Removed in fb34e63d (dead since the prepare_request/send_request split).
| } | ||
|
|
||
| /// Update the agent URL (e.g. after reconfiguration). | ||
| pub fn set_agent_url(&mut self, url: String) { |
There was a problem hiding this comment.
This one looks unused too, again, no big deal if you intend to use it.
| use libdd_capabilities::http::{HttpClientCapability, HttpError}; | ||
| use libdd_capabilities::maybe_send::MaybeSend; | ||
|
|
||
| static WASM_MEMORY: LazyLock<JsValue> = LazyLock::new(wasm_bindgen::memory); |
There was a problem hiding this comment.
It's fun that this compiles (and since CI is green it must.) static in Rust implies Sync, and LazyLock: Sync would require JSValue to also be Sync which it… isn't?

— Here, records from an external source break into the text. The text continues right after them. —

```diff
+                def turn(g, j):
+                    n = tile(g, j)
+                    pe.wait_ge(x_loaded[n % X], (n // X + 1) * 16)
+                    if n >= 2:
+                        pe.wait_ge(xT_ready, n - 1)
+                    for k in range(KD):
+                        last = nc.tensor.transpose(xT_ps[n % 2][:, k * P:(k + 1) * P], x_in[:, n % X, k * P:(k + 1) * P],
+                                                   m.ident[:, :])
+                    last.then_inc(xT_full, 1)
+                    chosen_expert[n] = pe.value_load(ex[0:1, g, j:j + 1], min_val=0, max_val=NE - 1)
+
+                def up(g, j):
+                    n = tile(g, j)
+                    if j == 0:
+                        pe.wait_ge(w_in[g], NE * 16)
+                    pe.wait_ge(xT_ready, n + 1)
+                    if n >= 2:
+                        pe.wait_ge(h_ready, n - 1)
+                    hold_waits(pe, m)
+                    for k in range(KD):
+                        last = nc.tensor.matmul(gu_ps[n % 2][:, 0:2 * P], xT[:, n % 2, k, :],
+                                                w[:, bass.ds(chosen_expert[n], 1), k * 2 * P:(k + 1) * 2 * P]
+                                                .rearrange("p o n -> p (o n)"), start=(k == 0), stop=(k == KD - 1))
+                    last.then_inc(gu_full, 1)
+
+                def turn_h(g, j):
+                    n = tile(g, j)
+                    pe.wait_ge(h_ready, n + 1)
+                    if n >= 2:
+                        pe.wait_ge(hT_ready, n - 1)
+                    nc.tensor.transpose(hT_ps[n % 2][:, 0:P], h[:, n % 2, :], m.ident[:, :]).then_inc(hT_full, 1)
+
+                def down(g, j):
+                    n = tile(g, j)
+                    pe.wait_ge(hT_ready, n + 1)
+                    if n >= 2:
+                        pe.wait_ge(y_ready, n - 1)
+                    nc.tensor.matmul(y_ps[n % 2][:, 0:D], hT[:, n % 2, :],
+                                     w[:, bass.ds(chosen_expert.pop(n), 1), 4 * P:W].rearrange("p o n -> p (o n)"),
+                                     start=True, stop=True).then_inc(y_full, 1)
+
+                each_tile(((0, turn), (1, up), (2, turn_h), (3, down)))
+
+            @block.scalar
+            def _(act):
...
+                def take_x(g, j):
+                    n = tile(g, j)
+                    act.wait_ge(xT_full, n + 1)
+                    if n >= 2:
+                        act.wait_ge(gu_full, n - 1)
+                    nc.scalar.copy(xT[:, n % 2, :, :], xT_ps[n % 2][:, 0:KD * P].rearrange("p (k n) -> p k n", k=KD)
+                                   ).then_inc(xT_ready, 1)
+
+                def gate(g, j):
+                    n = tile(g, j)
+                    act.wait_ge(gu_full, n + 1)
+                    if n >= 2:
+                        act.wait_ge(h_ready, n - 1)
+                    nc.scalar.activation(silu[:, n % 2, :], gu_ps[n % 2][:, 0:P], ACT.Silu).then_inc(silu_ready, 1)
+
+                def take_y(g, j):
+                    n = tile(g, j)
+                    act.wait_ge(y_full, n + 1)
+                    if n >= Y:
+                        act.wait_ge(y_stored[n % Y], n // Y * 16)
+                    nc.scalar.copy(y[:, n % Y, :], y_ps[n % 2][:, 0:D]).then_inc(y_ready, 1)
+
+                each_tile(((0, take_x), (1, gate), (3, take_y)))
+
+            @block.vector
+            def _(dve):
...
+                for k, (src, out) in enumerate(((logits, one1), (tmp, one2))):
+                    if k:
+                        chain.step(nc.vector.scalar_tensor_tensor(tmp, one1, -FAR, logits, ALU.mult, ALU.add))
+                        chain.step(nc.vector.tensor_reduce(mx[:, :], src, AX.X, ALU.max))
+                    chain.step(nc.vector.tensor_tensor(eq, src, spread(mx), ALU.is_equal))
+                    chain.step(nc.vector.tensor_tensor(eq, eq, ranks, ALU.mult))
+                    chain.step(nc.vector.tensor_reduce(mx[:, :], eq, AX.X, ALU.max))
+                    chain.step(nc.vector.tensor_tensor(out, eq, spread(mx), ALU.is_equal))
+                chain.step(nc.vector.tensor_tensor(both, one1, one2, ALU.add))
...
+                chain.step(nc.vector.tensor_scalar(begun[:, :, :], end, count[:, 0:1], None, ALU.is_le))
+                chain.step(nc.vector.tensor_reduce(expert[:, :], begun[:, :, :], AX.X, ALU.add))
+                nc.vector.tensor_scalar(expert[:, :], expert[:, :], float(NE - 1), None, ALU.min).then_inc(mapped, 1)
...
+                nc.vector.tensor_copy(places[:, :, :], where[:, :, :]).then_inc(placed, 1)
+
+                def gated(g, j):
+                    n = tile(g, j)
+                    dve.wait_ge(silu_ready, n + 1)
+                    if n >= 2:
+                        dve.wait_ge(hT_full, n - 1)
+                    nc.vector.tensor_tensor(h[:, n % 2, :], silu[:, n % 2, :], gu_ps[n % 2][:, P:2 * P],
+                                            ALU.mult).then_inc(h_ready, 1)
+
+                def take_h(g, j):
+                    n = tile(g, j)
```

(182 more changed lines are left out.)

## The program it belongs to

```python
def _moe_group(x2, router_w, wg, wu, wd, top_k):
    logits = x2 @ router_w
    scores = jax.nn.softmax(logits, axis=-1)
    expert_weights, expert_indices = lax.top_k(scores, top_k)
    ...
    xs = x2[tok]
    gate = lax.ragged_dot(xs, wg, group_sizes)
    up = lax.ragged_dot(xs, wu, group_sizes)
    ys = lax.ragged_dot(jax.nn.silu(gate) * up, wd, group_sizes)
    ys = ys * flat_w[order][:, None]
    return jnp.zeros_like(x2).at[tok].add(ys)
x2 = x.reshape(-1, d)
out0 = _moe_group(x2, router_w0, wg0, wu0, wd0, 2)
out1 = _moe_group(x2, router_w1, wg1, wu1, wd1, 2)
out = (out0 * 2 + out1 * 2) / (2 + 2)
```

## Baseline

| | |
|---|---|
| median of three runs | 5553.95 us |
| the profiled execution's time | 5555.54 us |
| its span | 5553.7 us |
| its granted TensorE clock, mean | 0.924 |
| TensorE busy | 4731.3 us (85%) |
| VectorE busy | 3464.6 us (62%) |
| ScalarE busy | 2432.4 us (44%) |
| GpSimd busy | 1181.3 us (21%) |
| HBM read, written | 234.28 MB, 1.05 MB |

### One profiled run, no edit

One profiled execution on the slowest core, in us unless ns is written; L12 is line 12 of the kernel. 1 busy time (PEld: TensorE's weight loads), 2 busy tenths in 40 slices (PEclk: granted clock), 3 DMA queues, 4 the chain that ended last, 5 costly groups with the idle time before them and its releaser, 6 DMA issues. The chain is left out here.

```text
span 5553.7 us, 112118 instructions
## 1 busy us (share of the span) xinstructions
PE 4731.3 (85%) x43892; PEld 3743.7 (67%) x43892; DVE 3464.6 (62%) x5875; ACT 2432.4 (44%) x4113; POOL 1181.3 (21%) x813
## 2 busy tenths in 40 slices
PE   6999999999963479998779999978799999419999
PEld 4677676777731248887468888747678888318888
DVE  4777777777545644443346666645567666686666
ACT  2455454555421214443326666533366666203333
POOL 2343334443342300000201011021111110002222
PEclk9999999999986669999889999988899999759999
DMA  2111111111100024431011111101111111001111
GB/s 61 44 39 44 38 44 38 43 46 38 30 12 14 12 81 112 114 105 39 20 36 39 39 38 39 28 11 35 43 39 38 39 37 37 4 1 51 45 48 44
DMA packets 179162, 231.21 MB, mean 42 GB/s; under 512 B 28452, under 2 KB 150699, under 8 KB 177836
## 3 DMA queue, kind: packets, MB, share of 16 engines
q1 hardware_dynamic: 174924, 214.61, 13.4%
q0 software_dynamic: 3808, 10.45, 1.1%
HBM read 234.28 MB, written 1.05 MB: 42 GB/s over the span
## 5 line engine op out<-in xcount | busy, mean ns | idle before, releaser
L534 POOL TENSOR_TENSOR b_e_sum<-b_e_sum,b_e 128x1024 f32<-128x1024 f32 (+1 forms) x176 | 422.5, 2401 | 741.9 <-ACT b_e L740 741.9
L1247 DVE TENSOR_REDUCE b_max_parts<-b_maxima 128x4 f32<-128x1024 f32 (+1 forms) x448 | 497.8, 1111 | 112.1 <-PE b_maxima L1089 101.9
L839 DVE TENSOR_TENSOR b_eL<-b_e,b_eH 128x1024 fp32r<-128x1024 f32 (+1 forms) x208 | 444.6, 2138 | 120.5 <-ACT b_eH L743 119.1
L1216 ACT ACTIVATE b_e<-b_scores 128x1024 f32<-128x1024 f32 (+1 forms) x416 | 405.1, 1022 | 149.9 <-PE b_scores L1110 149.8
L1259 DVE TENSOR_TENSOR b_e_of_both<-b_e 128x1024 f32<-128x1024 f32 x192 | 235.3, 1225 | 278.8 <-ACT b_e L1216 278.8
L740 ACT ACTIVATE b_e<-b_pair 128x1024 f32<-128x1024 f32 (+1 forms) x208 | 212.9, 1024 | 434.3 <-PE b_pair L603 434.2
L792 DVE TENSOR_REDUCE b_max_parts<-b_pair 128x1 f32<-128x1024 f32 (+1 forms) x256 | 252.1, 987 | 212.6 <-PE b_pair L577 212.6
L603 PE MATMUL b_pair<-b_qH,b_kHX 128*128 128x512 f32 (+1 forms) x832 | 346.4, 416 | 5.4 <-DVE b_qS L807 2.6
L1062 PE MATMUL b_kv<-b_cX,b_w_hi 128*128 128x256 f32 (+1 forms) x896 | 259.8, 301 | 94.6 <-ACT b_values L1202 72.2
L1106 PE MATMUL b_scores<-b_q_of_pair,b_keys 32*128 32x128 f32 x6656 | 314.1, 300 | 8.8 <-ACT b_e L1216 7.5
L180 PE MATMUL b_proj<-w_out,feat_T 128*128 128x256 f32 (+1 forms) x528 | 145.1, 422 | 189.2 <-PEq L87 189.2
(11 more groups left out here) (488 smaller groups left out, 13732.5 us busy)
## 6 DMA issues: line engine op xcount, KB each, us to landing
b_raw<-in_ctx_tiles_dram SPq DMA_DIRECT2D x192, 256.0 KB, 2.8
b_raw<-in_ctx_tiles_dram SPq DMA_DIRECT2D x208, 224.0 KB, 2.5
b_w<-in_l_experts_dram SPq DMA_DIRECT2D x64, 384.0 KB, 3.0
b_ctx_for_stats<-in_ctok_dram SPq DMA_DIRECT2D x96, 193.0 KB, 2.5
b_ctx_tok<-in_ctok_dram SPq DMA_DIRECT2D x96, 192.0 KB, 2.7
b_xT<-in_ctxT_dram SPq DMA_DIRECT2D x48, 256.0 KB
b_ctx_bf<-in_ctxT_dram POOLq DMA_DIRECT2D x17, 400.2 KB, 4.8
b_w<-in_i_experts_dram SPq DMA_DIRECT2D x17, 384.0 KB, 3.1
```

Anyhow, no action necessary as it compiles, but if I had more time to spend on this I'd love to understand why it works :-)
There was a problem hiding this comment.
wasm-bindgen impls Send/Sync for JsValue on wasm32 (single-threaded), and this crate is wasm32-only \u2014 so it's sound. Added a comment noting that in fb34e63d.
…ethods, docs Address szegedi's review on the wasm binding: - Restore the release profile to strip=true and drop debug=true (a debugging leftover; matters for the published package size, and matches main). With stripping restored, pass --all-features to wasm-opt for the pipeline crate ([package.metadata.wasm-pack]): its post-MVP features (bulk-memory for the change-buffer copies, sign-extension, etc.) otherwise trip wasm-pack's bundled wasm-opt validation (the smaller wasm crates don't hit this). - Remove the unused @napi-rs/cli runtime dependency \u2014 nothing invokes it and main builds the native prebuilds without it. - Remove the unused StatsCollector::flush and set_agent_url methods (dead since flush was split into prepare_request/send_request); clears the dead_code warning. - Fix the prepareChunk error message (was mislabeled sendPreparedChunk) and the parse_response_headers doc (it takes a flat [name, value, ...] array, not an object). - Document why the WASM_MEMORY LazyLock<JsValue> is Sync (wasm32-only).
fb34e63 to
3406c6e
Compare
Summary
Adds wasm-only native-spans support to
libdatadog-nodejs: the Rust/wasmbindings that let dd-trace-js run its span pipeline and trace export through
libdatadog instead of JS. Pairs with the companion dd-trace-js PR (DataDog/dd-trace-js#9139),
(
bengl/native-spans-attempt-3), which consumes these bindings.What's here (10 commits)
scripts/build-wasm.js).unix-socket / Windows named-pipe), sleep, etc., routing I/O back into JS.
WasmSpanState): change-buffer span pipeline (span_idprotocol), string table, stats collector, and the span-data bindings:
meta_struct(setMetaStruct/getMetaStruct)span_events(addSpanEvent, typed attributes)setUseV05) — single exporter; in v0.5 modemeta_struct/span_eventsare dropped by the protocol, by design.trace_exportercrate (JsTraceExporter, theearlier pre-encoded-bytes path): the
pipelinecrate'sWasmSpanStatebuilds its own internal
TraceExporterand supersedes it; nothing consumesthe standalone binding.
Testing
node --testsuites:pipeline(incl. meta_struct/span_events round-trips,v0.5 vs v0.4 endpoint routing against a mock agent, bounds/overflow
rejection),
http_transport(incl. a real AF_UNIX socket),trace_exporter,process_discovery,crashtracker.cargo check/clippyclean on the wasm target.landing.
Notes / caveats
target
wasm32-unknown-unknown.are gitignored / not published here).
Draft for review; not yet rebased for release.